XML IO

This is the main way that we perform file IO in ARTS.

Each workspace group must support XML file IO. If a group is added that does not support XML file IO, ARTS cannot compile. Support is done by overloading a templated struct, xml_io_stream, which defines the core concepts involved in the workflow.

How the group handles XML file IO inside this is up to the group itself. Generally, all lower level overloads should already be defined, so it is common to just chain several calls to other XML IO methods.

The xml_io_stream

There are two structs defined in xml_io_struct.h:

Listing 11 The original structs that should be overloaded
 1//! Name overloads
 2template <typename T>
 3struct xml_io_stream_name {
 4  static constexpr std::string_view name = "<unknown>"sv;
 5};
 6
 7template <typename T>
 8struct xml_io_stream {
 9  constexpr static std::string_view type_name = xml_io_stream_name_v<T>;
10
11  // Core IO
12  static void write(std::ostream&,
13                    const T&,
14                    bofstream*       = nullptr,
15                    std::string_view = ""sv)                = delete;
16  static void read(std::istream&, T&, bifstream* = nullptr) = delete;
17
18  // Binary streaming IO (optional)
19  static void get(std::span<const T>, bofstream*) = delete;
20  static void put(std::span<T>, bifstream*)       = delete;
21
22  // Text streaming (optional)
23  static void parse(std::span<T>, std::istream&) = delete;
24};

The first struct allows overloading the type_name. This is a way to give a unique name to templated types. For any generic type, this defaults to an unknown name, which should never find itself into an actual file.

Note

xml_io_stream_name_v<T> is the same as xml_io_stream_name<T>::name.

The second struct contains the information required to access the XML IO. For the generic type, this has an unknown name with all of its static methods deleted. The intent is that we need to overload these methods for specific types. Please see a later subsection on helper structs that exists that will allow you to skip writing overloads for some subtypes.

Tip

As a reminder, to explicitly overload this structure you write template <> struct<MyType> {/* code */};. To template overload it you write template <typename ...T> struct<MyTemplate<T...>> {/* code */};.

The former always take precedence to the latter, so you can overload a generic template and then still specialize it. Be very careful about the latter overload. If the template matches any other overloaded template, there will be a name clash and the compiler will produce very complicated errors.

The type_name, the write and the read method are required to be overloaded for every workspace group in ARTS. There is a convenience concept defined, arts_xml_ioable, which is used throughout the XML IO interface methods to ensure that the name and methods are declared.
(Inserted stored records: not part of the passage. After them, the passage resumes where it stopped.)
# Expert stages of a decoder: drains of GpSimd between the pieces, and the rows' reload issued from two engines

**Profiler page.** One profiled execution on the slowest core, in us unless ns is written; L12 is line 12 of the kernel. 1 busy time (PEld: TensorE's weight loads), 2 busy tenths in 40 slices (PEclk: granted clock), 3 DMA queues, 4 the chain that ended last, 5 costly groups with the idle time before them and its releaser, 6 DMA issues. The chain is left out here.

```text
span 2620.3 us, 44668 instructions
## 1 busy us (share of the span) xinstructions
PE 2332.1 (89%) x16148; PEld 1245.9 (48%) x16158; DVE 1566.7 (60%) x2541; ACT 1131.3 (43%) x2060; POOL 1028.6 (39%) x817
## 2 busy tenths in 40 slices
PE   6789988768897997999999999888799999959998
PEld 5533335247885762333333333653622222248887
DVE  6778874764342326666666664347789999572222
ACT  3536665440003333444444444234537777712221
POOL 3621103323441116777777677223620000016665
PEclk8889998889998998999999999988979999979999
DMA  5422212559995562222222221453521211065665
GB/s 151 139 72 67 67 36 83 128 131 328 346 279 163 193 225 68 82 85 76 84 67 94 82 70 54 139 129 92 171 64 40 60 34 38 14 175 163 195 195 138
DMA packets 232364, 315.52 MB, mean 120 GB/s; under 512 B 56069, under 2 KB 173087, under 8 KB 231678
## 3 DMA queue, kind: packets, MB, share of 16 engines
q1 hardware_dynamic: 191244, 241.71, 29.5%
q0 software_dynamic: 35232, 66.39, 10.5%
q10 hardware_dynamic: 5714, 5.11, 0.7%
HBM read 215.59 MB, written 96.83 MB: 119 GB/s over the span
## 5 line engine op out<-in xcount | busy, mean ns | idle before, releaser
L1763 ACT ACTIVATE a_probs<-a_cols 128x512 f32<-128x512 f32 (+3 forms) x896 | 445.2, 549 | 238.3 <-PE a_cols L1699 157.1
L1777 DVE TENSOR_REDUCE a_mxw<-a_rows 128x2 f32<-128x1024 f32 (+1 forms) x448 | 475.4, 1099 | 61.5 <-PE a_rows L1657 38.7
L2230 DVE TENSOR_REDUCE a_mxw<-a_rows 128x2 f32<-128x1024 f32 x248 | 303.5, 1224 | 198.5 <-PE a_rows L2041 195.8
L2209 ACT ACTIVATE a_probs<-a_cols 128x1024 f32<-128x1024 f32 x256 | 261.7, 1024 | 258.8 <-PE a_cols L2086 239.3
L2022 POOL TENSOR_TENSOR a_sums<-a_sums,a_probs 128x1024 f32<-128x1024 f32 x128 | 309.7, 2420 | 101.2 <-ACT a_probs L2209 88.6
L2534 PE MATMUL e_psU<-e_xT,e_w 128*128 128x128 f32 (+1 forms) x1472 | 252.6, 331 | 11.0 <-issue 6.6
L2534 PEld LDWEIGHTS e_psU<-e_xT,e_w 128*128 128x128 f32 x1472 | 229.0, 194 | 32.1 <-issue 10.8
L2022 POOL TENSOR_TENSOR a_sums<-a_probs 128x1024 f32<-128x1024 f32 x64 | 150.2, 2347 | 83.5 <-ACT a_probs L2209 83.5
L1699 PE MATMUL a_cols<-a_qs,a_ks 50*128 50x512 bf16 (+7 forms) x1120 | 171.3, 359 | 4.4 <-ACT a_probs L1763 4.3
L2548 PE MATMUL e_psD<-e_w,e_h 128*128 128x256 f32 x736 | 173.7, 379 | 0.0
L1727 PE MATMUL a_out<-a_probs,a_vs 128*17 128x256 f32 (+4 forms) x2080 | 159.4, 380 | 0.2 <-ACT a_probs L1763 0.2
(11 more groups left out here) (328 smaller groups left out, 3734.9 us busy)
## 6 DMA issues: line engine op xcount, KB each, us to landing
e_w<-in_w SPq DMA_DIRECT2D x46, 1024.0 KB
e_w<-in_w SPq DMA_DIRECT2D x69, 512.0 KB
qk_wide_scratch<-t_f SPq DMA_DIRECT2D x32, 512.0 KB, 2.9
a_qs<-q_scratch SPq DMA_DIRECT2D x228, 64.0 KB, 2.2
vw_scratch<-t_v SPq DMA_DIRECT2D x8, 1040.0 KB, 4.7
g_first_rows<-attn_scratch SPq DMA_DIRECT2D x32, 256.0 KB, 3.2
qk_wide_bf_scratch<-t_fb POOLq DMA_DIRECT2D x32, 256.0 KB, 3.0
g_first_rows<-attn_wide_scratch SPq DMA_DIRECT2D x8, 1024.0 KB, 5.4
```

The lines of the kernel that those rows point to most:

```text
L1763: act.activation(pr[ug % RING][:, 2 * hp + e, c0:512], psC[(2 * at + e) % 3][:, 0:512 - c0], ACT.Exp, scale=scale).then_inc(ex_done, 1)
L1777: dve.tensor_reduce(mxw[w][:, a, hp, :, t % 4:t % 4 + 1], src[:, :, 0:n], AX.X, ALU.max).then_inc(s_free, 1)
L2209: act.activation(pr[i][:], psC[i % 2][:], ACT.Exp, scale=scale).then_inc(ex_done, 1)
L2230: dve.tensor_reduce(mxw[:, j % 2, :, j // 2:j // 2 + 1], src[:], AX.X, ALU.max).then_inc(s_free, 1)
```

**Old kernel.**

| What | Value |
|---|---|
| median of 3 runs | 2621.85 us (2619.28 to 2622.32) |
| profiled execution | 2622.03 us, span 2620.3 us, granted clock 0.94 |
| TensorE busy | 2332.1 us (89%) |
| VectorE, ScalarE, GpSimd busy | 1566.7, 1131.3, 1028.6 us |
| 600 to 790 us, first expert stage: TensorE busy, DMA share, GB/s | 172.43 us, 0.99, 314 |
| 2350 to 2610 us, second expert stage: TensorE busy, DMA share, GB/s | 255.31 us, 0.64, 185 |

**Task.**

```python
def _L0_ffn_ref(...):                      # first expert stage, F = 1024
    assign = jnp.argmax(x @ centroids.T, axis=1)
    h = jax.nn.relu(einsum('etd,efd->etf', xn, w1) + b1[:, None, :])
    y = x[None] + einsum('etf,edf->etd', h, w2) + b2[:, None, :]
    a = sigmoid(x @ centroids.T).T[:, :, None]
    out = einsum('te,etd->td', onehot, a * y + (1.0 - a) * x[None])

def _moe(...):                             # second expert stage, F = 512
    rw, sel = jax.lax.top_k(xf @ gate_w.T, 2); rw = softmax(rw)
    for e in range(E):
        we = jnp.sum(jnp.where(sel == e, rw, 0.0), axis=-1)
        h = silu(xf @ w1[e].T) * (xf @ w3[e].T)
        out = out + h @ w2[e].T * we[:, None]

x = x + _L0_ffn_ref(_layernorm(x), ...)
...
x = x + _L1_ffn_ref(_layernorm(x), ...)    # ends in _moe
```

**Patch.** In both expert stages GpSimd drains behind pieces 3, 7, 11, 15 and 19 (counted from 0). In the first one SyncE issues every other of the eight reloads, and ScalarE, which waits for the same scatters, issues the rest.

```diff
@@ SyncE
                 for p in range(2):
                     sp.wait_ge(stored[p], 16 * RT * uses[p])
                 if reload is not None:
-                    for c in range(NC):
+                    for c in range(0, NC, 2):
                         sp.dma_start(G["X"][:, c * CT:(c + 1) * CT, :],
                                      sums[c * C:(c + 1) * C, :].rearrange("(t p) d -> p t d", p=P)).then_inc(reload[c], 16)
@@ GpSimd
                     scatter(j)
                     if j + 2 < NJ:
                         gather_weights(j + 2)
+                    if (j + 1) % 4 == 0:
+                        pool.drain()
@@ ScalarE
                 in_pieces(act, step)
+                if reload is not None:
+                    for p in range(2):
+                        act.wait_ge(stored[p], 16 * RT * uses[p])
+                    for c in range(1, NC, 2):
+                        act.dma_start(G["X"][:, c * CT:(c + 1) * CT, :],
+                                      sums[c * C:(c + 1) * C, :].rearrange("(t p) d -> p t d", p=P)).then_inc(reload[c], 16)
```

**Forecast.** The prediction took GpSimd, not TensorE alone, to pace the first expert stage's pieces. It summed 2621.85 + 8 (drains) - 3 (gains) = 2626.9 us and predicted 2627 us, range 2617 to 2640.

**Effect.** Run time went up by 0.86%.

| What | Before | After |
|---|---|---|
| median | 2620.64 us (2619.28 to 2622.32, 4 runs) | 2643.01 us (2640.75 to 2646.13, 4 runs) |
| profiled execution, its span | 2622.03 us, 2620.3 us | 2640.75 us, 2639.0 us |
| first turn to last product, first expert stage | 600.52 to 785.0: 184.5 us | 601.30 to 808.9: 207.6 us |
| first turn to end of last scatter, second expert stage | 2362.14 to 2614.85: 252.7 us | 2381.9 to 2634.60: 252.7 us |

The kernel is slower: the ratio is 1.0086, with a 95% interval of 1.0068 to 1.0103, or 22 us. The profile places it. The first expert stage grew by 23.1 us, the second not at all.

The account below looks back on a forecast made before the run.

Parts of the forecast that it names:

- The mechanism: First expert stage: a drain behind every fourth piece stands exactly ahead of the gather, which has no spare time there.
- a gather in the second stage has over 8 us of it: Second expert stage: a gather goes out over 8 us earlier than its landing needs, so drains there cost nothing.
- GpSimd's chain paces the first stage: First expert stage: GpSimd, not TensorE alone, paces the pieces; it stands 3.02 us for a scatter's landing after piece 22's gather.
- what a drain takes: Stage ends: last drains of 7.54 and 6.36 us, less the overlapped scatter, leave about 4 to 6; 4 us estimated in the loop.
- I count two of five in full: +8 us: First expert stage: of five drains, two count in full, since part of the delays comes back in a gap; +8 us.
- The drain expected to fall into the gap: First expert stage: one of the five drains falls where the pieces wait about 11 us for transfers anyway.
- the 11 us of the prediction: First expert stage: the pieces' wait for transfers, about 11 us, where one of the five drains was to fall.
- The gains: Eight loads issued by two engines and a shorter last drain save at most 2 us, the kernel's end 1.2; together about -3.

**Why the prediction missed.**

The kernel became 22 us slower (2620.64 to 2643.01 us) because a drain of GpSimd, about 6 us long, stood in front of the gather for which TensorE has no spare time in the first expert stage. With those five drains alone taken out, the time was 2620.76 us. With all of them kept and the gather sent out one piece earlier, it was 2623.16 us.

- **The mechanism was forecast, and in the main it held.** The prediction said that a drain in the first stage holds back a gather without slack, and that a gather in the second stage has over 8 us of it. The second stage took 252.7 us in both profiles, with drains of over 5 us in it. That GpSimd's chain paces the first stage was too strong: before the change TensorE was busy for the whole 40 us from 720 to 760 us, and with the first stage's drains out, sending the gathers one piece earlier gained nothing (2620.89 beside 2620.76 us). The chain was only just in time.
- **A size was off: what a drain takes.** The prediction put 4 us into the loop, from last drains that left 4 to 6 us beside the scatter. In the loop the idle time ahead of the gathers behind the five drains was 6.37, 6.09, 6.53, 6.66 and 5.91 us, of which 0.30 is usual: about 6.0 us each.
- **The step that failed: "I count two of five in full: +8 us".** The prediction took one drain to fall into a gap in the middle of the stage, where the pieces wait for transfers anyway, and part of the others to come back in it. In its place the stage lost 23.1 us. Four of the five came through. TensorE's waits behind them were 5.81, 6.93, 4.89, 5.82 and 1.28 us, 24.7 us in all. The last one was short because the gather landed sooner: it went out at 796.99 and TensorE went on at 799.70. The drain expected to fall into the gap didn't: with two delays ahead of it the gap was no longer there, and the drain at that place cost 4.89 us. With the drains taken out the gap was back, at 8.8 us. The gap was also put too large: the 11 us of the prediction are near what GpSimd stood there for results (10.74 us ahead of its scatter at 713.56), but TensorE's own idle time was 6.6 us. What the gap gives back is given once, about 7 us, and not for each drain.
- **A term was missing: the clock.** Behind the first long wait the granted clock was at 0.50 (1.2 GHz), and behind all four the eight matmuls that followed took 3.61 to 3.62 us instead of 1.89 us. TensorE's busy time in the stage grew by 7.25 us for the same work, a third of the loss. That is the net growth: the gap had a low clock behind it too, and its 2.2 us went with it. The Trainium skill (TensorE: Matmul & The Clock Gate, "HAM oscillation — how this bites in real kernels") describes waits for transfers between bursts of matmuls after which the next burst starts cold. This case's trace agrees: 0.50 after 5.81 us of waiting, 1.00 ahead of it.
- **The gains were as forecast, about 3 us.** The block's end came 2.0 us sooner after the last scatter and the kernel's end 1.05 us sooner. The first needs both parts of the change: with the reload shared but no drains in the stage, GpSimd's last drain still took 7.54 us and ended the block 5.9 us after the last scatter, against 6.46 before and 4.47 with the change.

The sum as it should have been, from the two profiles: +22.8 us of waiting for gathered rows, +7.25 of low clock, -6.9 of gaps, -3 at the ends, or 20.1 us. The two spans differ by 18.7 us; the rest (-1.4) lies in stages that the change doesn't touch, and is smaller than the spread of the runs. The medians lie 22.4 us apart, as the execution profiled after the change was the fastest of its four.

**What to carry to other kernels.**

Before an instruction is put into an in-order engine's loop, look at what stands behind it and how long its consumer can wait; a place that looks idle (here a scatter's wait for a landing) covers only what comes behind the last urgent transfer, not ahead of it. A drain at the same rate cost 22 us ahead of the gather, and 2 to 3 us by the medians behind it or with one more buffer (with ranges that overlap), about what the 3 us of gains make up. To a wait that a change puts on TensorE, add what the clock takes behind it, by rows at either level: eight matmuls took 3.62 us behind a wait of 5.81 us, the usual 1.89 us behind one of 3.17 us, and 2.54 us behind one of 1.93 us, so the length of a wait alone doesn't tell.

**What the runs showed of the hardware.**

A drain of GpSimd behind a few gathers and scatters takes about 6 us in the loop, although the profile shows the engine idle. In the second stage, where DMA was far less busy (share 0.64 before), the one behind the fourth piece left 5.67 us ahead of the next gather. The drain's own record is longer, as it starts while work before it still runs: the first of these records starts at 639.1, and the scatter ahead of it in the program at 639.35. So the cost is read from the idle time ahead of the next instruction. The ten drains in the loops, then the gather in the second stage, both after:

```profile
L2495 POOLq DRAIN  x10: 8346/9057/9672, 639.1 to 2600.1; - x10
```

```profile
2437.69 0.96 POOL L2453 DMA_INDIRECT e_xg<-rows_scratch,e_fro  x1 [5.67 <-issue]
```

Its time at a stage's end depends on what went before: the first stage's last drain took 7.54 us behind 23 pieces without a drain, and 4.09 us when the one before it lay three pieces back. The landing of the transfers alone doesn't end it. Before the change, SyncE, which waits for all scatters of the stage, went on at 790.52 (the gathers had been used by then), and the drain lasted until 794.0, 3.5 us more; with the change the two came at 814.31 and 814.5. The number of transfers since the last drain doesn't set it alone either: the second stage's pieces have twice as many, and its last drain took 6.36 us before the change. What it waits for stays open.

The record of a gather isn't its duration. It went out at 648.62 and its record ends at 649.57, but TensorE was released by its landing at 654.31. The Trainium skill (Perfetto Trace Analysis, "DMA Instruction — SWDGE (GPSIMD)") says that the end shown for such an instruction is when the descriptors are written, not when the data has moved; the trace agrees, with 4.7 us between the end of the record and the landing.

This should hopefully ensure that accidentally missing to overload the methods will cause a visible error directly in the code you write rather than deep inside some generic template function. In the past, this type of error was often a link-time error with no visible side-effect to the developer.

Note

You will still get a linker error if your declaration does not come with a compiled definition.

The other three methods are there to aid template chaining. You do not need to define them. They may be used in manual code as well, of course, and if your type fulfills the criterias to define them, it is useful to do so.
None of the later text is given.